Der eine sagt, er sei ein Professor und gegen seinen Willen hier, seit vielen Jahren schon, und bittet darum, das Missverständnis aufzuklären. Der andere jammert nur vor sich hin. Ein Mann namens Sia sitzt auf einem Bett und erzählt von den Toten, die er im Krieg gesehen hat und den Drogen, die er danach nahm. Hier sei nun alles gut. Es sitzt auf seinem Bett in einem riesigen Saal des Kissy Mental Hospital in Freetown, der Hauptstadt von Sierra Leone in Westafrika.

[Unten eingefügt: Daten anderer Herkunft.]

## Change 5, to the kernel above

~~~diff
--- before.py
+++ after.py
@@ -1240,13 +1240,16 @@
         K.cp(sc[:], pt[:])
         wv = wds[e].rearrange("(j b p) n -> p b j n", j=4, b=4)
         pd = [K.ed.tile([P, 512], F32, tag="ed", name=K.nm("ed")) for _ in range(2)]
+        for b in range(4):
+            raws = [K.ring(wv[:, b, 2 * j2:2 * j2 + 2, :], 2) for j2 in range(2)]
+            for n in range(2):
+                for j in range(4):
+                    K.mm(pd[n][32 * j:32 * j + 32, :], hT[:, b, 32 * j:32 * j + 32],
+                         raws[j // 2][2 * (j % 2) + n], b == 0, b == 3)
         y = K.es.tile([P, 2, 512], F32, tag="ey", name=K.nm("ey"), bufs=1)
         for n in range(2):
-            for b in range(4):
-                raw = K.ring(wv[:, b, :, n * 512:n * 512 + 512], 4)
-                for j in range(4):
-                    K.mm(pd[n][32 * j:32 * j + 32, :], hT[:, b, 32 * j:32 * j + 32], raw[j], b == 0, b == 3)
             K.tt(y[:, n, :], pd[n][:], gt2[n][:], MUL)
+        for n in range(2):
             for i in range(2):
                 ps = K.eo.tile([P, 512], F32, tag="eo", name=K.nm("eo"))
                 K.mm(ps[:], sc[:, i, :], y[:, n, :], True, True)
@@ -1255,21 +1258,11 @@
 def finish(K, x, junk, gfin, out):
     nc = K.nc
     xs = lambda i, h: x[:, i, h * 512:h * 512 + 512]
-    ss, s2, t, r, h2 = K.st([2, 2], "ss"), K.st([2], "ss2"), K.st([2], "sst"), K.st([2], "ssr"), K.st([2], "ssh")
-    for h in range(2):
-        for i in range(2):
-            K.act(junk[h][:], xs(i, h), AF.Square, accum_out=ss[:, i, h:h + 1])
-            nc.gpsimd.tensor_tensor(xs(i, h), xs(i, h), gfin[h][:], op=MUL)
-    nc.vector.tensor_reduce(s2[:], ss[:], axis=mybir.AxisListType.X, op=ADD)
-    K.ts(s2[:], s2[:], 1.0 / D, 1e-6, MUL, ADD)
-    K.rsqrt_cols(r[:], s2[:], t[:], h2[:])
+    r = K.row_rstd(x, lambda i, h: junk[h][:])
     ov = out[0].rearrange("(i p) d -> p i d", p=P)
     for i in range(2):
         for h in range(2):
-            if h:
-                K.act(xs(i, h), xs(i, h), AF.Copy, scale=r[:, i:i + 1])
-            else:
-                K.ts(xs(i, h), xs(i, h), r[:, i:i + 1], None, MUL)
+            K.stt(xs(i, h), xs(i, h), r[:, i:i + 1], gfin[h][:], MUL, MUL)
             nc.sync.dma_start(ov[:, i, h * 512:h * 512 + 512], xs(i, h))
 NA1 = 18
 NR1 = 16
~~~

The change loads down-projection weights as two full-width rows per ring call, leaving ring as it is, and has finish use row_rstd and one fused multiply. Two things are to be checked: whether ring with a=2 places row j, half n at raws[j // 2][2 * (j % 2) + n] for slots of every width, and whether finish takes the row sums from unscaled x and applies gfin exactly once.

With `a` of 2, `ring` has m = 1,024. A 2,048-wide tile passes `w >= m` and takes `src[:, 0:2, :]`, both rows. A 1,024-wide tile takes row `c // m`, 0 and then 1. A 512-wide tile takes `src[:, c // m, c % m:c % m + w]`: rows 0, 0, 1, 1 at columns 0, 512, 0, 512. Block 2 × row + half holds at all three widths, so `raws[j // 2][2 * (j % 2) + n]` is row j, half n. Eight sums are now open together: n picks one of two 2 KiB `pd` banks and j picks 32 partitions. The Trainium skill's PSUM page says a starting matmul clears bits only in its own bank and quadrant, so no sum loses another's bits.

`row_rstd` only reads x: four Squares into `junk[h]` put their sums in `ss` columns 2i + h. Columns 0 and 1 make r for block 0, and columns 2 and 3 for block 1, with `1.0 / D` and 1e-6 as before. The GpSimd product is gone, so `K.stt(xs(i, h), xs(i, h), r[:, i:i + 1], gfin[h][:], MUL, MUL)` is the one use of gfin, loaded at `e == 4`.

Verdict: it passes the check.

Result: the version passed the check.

Es riecht so, als sollte jemand mal das Fenster öffnen, obwohl alle schon offen sind. Manche Betten haben einen Bezug über der Matratze, manche nur noch zerschlissene Teile von ihm. Manche Männer sind an das Eisengestell des Bettes gekettet, manche können frei herumlaufen. Alle haben glasige Augen, aus denen sie einen anschauen, wie aus einer Welt, die sehr weit entfernt ist. Alle nehmen Tabletten. "Das stabilisiert sie, das ist der Anfang der Therapie", sagt Dr. Edward Nahim.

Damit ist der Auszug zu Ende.